I'm trying to find the distance between the point $(1,2,3)$ and the plane $-x+2y+3z+1=0$.
I've used a formula to find this directly and got an answer I believe to be correct ($13/\sqrt{14}$).
However, when attempting to solve this manually through finding the point on the plane closest to the other point (where the plane is orthogonal to the point), and then computing the distance between points I cannot get the same answer (I instead got $4.677072$).
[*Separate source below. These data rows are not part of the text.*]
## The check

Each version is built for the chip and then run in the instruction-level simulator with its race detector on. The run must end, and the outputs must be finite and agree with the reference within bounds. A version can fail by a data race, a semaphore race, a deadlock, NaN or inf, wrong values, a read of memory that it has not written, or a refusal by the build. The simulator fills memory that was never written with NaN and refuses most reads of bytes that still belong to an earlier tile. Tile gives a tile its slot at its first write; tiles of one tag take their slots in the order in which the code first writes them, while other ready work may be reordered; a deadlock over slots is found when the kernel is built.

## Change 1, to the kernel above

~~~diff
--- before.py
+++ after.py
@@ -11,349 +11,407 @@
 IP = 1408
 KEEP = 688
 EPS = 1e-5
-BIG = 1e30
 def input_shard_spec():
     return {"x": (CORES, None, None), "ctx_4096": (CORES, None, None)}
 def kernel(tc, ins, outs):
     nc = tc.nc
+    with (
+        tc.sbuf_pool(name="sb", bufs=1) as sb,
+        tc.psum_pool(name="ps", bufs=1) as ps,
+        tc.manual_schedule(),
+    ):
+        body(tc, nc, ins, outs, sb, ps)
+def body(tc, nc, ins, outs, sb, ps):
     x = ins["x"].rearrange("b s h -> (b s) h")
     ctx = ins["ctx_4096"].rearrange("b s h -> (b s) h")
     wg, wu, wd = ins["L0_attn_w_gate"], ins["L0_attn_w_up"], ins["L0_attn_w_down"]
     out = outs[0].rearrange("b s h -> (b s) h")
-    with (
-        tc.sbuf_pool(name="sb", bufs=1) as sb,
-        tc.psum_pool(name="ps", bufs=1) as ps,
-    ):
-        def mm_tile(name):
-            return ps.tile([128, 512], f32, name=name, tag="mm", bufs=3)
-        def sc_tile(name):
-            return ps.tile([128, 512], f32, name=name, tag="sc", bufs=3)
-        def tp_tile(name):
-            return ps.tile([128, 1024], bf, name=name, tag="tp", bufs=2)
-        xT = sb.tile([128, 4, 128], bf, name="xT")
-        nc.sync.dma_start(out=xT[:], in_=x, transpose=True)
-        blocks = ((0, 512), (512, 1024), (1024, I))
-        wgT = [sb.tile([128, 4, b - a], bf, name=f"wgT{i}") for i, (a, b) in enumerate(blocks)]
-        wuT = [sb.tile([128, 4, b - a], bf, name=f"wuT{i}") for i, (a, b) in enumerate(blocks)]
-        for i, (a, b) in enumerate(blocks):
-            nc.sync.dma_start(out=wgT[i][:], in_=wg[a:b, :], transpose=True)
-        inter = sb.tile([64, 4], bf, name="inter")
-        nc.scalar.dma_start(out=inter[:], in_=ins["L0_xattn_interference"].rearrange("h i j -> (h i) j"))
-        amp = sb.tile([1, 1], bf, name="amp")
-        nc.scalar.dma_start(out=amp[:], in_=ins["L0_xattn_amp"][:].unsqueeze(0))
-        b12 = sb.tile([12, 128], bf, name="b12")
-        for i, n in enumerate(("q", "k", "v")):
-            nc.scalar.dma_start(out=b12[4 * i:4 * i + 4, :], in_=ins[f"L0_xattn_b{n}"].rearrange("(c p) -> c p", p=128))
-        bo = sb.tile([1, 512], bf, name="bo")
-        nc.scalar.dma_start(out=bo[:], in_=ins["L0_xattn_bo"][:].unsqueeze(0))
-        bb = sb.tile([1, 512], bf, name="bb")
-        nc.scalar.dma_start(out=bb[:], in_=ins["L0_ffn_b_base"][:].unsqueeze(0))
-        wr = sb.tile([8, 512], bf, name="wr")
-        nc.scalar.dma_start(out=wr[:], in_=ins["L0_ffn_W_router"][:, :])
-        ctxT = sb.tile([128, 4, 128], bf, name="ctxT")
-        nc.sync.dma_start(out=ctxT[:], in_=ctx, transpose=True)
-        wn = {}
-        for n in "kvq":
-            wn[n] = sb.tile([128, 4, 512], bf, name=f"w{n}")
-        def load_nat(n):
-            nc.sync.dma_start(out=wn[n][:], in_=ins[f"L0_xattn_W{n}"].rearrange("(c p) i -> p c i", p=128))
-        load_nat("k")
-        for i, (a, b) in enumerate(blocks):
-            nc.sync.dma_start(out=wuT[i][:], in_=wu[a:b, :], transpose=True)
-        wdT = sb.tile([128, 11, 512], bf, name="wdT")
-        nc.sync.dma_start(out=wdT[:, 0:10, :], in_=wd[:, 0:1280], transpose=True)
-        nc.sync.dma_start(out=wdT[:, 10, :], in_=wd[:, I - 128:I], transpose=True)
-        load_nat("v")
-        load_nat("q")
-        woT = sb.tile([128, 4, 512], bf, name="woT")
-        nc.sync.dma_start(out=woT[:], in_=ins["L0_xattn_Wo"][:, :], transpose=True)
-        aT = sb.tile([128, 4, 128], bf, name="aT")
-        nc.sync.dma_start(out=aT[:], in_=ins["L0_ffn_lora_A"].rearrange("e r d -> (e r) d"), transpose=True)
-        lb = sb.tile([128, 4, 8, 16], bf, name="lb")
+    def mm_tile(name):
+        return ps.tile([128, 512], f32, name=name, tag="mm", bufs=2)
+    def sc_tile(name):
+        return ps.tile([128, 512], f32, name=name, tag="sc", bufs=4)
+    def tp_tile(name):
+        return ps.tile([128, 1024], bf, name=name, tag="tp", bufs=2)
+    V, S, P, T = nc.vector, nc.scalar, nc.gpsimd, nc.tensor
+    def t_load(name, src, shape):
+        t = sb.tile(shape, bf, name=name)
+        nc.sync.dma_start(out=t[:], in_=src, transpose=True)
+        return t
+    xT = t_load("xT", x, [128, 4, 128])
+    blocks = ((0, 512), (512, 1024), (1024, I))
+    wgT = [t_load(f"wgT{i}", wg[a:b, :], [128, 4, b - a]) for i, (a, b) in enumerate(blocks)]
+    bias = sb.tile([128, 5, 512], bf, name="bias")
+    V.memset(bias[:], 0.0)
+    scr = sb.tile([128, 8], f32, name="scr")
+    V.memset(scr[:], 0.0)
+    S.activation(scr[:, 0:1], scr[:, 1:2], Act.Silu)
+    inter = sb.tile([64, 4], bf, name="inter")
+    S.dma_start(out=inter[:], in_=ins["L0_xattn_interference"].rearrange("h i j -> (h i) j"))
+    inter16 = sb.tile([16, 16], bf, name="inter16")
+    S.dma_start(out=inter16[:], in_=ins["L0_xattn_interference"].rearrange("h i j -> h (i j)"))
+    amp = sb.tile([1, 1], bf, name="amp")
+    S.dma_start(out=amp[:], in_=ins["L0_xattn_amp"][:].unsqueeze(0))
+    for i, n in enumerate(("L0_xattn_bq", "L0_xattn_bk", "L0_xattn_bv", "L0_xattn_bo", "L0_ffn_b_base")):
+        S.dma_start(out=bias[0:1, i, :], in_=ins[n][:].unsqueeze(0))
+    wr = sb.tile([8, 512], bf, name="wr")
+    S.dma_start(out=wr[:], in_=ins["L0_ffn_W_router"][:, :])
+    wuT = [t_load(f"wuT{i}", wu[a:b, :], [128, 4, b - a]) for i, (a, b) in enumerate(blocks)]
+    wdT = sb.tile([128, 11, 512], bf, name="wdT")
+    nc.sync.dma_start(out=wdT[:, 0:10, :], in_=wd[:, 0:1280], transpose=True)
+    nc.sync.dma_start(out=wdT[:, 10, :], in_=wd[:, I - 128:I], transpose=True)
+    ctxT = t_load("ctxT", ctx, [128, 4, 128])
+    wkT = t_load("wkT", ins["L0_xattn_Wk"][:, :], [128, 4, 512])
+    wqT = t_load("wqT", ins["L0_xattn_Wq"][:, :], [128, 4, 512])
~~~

Would someone be able to help me work through the steps of how to find the closest point, and then the distance to help me verify my solutions? Thank you.
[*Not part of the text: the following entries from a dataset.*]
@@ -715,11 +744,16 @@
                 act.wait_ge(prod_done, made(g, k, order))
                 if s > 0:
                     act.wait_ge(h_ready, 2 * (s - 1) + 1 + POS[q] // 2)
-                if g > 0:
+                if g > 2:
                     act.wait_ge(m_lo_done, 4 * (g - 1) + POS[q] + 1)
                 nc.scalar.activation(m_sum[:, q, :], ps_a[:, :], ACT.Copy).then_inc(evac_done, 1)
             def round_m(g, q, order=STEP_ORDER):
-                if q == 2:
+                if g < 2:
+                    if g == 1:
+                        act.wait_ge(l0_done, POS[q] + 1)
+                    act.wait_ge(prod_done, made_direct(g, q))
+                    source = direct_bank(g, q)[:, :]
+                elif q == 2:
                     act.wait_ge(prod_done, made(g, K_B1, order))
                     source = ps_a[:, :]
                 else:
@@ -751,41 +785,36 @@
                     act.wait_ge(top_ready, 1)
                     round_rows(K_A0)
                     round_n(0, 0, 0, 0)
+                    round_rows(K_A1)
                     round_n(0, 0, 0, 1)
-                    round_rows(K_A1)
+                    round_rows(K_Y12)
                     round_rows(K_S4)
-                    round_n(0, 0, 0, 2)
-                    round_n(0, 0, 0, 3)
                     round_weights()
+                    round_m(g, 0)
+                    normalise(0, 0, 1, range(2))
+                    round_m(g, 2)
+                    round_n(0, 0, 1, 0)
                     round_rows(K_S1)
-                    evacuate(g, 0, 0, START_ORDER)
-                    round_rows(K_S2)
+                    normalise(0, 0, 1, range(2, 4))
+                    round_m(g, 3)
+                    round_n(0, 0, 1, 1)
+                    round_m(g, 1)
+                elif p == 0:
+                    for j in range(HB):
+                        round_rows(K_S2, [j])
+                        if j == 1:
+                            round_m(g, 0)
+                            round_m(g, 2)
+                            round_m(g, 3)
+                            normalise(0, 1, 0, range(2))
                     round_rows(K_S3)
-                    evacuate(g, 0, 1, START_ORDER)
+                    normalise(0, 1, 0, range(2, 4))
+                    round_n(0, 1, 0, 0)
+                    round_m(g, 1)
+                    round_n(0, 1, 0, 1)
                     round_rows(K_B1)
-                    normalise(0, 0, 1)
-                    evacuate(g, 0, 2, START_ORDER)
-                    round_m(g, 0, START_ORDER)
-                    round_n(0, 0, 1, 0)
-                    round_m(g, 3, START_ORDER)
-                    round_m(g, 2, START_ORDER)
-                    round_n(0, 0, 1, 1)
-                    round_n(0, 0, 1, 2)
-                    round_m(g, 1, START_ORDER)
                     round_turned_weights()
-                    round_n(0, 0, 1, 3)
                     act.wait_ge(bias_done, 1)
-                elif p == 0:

My working for the second case: I took a normal vector of $n=(-1,2,3)$ and from there assumed that I could calculate the nearest point on the plane as $(1-1 \lambda)+(2+2\lambda)+(3+3\lambda)=6+4\lambda$.
From there I took
\begin{align}6+4\lambda&=-1\\
\lambda &= 5/4\\
x&=1-5/4&\hspace{-1em}&=-0.25\\
y&=2+2(5/4)&\hspace{-1em}&=4.5\\
z&=3+3(5/4)&\hspace{-1em}&=6.75
\end{align}
From there I calculated the distance between these points, getting an incorrect solution.
Best Answer
Your normal vector is correct. But I don't get what you're doing here:
$(1-1 \lambda)+(2+2\lambda)+(3+3\lambda)=6+4\lambda$. (???)
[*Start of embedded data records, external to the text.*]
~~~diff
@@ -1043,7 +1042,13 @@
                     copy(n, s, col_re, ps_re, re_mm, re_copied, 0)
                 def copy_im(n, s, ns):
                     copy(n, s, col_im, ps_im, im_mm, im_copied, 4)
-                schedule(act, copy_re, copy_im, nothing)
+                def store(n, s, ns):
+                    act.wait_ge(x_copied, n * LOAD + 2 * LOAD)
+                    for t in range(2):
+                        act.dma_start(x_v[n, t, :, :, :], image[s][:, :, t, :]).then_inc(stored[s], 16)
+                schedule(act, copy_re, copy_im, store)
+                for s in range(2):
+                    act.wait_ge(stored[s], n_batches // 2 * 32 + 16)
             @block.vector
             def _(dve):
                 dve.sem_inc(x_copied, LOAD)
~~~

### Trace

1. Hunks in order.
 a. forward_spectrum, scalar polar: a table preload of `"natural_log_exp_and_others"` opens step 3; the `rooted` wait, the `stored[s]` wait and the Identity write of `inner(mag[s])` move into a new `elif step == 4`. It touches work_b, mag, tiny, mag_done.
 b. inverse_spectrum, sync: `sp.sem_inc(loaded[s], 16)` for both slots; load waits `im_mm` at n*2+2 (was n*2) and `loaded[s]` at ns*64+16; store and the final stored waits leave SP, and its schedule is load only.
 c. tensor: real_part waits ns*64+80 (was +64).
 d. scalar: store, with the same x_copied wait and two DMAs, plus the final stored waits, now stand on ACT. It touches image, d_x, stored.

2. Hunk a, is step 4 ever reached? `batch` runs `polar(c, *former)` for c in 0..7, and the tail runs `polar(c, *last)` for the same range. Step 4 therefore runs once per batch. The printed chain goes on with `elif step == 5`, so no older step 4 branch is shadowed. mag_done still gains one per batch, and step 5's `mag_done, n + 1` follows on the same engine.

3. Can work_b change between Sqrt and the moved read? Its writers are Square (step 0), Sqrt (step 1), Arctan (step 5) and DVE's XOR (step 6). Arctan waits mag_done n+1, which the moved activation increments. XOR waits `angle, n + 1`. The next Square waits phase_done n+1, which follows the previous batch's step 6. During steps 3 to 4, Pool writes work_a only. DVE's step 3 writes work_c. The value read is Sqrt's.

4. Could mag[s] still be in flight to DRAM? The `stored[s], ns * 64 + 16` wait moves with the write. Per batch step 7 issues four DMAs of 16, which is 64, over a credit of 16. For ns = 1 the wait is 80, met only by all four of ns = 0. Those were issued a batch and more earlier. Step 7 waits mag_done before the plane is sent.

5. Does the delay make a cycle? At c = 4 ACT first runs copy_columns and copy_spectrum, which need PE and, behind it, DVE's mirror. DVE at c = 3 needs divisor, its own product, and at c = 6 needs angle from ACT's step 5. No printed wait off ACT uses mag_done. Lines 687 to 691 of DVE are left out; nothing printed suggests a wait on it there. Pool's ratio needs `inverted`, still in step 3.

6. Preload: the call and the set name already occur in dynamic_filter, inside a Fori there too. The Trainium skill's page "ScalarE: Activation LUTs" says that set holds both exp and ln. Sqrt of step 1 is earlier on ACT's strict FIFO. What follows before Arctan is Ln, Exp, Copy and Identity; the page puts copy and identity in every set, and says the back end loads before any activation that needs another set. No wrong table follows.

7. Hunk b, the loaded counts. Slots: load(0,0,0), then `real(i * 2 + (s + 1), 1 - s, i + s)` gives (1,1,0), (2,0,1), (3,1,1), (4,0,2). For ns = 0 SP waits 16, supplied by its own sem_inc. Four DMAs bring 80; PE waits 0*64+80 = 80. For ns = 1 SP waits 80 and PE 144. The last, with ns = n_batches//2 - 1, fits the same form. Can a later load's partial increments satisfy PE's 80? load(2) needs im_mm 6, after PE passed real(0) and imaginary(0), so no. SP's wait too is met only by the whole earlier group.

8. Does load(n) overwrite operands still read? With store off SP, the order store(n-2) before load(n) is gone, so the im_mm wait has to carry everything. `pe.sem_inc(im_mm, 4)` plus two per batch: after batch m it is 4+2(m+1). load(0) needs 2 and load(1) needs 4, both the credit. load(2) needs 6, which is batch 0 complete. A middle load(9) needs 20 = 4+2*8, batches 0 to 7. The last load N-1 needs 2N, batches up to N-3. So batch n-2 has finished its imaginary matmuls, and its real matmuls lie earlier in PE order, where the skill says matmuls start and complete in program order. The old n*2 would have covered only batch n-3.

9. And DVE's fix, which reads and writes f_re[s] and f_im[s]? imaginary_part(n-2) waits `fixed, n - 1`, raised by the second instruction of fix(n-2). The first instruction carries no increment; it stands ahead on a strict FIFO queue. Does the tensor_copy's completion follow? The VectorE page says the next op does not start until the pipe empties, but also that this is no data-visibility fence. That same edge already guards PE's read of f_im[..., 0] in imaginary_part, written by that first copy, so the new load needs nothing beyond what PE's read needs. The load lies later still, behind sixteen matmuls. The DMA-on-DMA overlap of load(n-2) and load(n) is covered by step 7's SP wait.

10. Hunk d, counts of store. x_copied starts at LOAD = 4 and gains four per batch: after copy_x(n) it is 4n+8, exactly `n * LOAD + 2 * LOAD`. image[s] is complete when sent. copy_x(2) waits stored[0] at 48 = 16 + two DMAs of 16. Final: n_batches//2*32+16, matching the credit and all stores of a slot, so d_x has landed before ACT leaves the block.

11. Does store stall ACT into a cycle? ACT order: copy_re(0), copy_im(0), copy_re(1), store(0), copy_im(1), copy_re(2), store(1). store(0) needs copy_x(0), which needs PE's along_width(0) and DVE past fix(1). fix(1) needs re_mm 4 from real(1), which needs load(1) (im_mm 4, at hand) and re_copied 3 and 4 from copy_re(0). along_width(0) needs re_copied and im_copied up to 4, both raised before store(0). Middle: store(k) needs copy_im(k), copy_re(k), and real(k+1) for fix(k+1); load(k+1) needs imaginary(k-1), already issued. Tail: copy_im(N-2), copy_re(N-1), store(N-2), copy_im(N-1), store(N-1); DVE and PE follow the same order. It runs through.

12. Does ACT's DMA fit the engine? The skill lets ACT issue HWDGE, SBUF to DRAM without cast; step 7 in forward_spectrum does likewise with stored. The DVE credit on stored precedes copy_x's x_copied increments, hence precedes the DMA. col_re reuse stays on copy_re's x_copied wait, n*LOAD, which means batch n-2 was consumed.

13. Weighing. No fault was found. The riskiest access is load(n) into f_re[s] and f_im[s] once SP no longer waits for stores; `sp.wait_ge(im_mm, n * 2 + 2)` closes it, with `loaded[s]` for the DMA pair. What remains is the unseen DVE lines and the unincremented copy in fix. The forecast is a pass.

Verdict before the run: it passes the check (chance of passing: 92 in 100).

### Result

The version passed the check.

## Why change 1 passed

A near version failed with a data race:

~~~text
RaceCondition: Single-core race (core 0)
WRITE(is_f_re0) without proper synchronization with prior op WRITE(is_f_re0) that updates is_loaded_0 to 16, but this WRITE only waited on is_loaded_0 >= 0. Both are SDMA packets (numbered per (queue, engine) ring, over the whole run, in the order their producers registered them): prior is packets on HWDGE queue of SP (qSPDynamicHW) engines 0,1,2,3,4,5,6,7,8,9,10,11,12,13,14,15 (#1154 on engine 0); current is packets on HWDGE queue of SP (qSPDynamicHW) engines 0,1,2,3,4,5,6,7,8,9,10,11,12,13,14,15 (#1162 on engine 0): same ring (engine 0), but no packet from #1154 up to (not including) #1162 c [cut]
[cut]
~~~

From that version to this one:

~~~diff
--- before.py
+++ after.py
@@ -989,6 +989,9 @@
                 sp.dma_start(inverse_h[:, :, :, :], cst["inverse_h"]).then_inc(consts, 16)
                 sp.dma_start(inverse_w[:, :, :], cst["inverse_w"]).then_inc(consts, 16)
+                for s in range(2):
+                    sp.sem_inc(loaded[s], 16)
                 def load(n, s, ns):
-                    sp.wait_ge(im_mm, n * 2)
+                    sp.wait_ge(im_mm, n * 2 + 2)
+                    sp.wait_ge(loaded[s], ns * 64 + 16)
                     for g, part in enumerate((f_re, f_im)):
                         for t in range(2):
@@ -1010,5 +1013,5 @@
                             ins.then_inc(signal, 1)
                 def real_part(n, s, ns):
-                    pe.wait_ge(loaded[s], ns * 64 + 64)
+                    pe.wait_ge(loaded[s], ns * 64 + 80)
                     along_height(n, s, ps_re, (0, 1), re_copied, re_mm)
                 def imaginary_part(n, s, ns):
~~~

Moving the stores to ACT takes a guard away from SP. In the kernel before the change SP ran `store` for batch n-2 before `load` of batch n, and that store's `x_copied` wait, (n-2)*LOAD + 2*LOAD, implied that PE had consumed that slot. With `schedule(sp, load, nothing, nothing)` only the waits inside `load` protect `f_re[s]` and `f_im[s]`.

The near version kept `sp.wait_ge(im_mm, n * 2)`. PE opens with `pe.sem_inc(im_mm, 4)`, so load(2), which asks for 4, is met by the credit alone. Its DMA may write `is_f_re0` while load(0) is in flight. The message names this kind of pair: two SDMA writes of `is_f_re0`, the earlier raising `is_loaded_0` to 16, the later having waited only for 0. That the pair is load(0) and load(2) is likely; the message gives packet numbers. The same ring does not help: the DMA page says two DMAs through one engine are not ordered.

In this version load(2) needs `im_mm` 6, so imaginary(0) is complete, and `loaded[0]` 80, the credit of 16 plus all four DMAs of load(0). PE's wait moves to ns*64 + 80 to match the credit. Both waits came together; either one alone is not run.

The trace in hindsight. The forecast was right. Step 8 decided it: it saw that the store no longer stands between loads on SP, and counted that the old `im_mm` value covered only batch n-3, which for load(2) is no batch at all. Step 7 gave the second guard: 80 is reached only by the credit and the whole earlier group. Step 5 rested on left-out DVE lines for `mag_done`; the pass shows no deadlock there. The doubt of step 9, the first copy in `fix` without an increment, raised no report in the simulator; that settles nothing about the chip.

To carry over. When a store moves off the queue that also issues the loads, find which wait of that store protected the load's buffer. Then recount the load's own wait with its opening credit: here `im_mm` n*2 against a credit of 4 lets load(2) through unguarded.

Note that the coordinates of the intersection point of the normal line (that passes through $(1,2,3)$ with the plane) has to satisfy both equation of line and plane. All you have to do is substitute the general coordinates into the equation of the plane and determine your $\lambda$.
Equation of plane is $-x + 2y + 3z + 1 =0$
So you have $-(1-\lambda)+2(2+2\lambda)+3(3+3\lambda)+1 = 0$
Solving, you get $\lambda = -\frac {13}{14}$.
So the point of intersection of that particular normal line with the plane is $(\frac{27}{14},\frac 17, \frac 3{14})$. This is the point on the plane closest to $(1,2,3)$.
Find the distance between that point and $(1,2,3)$. You should get the right answer.